Exercise goal:
Go through the entries below and print, exactly, the lines starting at the one with "- The strongest" and ending at the one with "- **The strongest", keeping both ends and no others.

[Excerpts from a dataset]
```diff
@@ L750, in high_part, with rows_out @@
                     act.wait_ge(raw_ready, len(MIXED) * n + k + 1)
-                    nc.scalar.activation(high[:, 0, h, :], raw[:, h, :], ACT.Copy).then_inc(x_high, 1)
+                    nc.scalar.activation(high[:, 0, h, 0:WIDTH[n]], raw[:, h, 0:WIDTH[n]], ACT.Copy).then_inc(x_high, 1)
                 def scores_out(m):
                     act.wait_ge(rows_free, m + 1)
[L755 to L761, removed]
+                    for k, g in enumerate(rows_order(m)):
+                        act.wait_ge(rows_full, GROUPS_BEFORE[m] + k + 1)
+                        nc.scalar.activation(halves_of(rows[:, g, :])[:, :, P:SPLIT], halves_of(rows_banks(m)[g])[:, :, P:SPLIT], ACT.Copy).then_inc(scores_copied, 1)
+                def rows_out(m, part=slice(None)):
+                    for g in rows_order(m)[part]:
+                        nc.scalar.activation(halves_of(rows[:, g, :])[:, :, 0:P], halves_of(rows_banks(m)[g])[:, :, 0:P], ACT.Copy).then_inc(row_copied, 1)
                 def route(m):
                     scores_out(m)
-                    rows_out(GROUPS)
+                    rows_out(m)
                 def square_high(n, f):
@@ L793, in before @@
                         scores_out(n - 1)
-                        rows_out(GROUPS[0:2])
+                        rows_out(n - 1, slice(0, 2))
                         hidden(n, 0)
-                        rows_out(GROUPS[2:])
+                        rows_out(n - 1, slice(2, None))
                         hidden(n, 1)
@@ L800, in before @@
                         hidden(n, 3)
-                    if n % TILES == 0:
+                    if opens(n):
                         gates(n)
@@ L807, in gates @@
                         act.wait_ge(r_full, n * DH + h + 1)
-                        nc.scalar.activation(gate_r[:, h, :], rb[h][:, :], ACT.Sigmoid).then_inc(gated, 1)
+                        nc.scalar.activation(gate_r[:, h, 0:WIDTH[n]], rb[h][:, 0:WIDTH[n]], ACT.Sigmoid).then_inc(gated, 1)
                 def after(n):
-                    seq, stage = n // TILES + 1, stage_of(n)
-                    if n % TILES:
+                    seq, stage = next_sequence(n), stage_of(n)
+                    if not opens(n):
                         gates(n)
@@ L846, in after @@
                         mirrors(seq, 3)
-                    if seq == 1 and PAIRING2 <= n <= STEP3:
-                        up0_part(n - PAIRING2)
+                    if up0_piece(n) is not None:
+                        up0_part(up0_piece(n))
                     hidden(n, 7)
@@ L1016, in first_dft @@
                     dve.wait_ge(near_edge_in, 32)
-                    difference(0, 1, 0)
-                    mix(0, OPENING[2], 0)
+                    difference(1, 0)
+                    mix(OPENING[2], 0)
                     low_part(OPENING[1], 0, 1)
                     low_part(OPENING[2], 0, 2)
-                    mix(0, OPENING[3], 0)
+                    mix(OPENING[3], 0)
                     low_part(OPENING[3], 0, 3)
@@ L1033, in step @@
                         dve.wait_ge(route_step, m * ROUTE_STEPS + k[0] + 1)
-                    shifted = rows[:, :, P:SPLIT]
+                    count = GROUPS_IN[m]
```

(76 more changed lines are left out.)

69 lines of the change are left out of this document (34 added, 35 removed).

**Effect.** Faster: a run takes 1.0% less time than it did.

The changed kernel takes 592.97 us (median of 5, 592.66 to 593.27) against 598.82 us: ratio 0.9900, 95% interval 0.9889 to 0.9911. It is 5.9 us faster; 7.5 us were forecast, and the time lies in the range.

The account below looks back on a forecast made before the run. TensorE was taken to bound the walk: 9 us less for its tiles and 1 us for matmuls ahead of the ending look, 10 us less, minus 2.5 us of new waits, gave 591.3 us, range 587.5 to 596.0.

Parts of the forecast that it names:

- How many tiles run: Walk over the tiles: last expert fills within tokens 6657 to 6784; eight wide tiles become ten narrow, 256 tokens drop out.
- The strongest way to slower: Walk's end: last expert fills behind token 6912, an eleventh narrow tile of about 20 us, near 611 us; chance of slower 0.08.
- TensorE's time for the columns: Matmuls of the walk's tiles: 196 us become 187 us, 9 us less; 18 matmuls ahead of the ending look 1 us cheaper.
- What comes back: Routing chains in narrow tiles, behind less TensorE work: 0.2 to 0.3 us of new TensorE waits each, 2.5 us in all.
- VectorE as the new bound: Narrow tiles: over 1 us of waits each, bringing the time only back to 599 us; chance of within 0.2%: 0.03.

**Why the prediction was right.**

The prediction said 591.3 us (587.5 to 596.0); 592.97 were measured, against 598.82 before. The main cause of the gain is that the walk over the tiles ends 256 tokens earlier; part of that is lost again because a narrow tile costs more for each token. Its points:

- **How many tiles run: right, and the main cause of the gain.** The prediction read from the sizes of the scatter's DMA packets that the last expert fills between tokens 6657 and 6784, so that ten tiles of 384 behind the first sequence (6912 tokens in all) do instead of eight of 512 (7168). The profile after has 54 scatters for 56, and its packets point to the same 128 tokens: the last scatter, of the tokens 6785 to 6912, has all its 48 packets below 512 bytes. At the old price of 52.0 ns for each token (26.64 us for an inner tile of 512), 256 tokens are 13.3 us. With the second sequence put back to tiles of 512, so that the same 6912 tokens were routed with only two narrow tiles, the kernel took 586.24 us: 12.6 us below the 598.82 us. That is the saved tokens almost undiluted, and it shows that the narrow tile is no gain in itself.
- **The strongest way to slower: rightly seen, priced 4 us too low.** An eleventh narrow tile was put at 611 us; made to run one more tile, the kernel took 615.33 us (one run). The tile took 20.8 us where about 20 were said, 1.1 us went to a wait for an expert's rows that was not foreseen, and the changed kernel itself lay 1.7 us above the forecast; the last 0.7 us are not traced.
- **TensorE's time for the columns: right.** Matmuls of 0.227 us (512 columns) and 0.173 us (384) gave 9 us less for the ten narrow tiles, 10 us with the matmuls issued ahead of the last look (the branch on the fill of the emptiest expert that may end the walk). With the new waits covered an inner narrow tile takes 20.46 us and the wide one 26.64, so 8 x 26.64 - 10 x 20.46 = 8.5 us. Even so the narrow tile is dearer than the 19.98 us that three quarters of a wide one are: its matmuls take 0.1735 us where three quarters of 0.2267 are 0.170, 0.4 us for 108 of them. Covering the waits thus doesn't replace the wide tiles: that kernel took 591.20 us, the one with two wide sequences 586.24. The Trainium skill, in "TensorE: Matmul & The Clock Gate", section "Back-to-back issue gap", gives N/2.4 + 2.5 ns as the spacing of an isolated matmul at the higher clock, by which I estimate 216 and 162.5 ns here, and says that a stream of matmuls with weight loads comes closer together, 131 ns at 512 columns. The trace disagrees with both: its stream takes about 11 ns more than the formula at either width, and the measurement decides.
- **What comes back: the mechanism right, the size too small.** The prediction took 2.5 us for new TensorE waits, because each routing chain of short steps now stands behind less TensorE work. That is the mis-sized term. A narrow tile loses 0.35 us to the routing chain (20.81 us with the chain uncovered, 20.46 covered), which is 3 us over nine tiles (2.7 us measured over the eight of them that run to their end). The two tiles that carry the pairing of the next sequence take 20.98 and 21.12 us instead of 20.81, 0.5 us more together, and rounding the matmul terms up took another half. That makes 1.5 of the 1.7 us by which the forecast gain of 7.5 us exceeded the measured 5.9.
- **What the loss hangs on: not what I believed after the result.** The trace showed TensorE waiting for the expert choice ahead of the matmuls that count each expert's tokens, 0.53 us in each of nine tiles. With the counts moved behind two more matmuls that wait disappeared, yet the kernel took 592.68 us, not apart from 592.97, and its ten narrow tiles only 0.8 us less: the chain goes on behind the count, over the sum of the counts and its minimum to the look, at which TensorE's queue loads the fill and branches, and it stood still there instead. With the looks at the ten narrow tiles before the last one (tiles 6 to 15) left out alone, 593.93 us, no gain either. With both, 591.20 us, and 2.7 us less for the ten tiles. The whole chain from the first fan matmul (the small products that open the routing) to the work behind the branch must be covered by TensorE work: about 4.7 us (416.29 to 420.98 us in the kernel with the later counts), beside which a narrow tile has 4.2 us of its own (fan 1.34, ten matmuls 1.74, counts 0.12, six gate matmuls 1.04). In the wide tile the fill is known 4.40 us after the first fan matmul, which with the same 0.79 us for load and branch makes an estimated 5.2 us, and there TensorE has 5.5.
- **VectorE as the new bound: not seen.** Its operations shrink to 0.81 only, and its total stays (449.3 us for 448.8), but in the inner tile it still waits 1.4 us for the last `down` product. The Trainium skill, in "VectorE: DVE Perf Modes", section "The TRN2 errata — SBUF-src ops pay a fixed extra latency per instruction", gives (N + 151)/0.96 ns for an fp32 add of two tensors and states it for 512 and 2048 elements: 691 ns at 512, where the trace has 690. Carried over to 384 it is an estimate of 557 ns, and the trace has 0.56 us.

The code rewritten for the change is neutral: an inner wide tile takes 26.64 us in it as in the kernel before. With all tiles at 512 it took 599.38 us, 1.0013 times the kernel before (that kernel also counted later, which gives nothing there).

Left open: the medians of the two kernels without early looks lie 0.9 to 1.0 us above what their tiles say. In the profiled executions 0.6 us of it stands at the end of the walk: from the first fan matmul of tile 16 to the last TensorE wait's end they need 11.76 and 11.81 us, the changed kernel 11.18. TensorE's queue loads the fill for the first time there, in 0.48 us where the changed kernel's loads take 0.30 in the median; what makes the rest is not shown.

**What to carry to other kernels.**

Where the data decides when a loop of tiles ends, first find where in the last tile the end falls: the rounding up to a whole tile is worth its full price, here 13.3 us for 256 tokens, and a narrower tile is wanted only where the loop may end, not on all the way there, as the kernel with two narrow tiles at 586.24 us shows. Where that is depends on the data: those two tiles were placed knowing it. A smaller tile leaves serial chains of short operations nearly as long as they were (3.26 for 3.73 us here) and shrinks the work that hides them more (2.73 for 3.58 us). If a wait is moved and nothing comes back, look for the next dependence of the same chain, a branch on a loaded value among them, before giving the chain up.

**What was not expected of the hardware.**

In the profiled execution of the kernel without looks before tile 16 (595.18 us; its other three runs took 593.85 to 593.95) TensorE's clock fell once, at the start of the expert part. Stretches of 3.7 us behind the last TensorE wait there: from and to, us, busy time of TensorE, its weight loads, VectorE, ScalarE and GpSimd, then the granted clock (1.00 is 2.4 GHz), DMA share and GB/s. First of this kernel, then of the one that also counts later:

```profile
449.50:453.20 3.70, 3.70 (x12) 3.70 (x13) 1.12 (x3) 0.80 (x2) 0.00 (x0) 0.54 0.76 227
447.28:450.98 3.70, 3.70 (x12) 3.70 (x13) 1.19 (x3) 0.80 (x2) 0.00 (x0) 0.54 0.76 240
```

Exercise result:
- The strongest way to slower: Walk's end: last expert fills behind token 6912, an eleventh narrow tile of about 20 us, near 611 us; chance of slower 0.08.
- TensorE's time for the columns: Matmuls of the walk's tiles: 196 us become 187 us, 9 us less; 18 matmuls ahead of the ending look 1 us cheaper.
- What comes back: Routing chains in narrow tiles, behind less TensorE work: 0.2 to 0.3 us of new TensorE waits each, 2.5 us in all.
- VectorE as the new bound: Narrow tiles: over 1 us of waits each, bringing the time only back to 599 us; chance of within 0.2%: 0.03.

**Why the prediction was right.**

The prediction said 591.3 us (587.5 to 596.0); 592.97 were measured, against 598.82 before. The main cause of the gain is that the walk over the tiles ends 256 tokens earlier; part of that is lost again because a narrow tile costs more for each token. Its points:

- **How many tiles run: right, and the main cause of the gain.** The prediction read from the sizes of the scatter's DMA packets that the last expert fills between tokens 6657 and 6784, so that ten tiles of 384 behind the first sequence (6912 tokens in all) do instead of eight of 512 (7168). The profile after has 54 scatters for 56, and its packets point to the same 128 tokens: the last scatter, of the tokens 6785 to 6912, has all its 48 packets below 512 bytes. At the old price of 52.0 ns for each token (26.64 us for an inner tile of 512), 256 tokens are 13.3 us. With the second sequence put back to tiles of 512, so that the same 6912 tokens were routed with only two narrow tiles, the kernel took 586.24 us: 12.6 us below the 598.82 us. That is the saved tokens almost undiluted, and it shows that the narrow tile is no gain in itself.
- **The strongest way to slower: rightly seen, priced 4 us too low.** An eleventh narrow tile was put at 611 us; made to run one more tile, the kernel took 615.33 us (one run). The tile took 20.8 us where about 20 were said, 1.1 us went to a wait for an expert's rows that was not foreseen, and the changed kernel itself lay 1.7 us above the forecast; the last 0.7 us are not traced.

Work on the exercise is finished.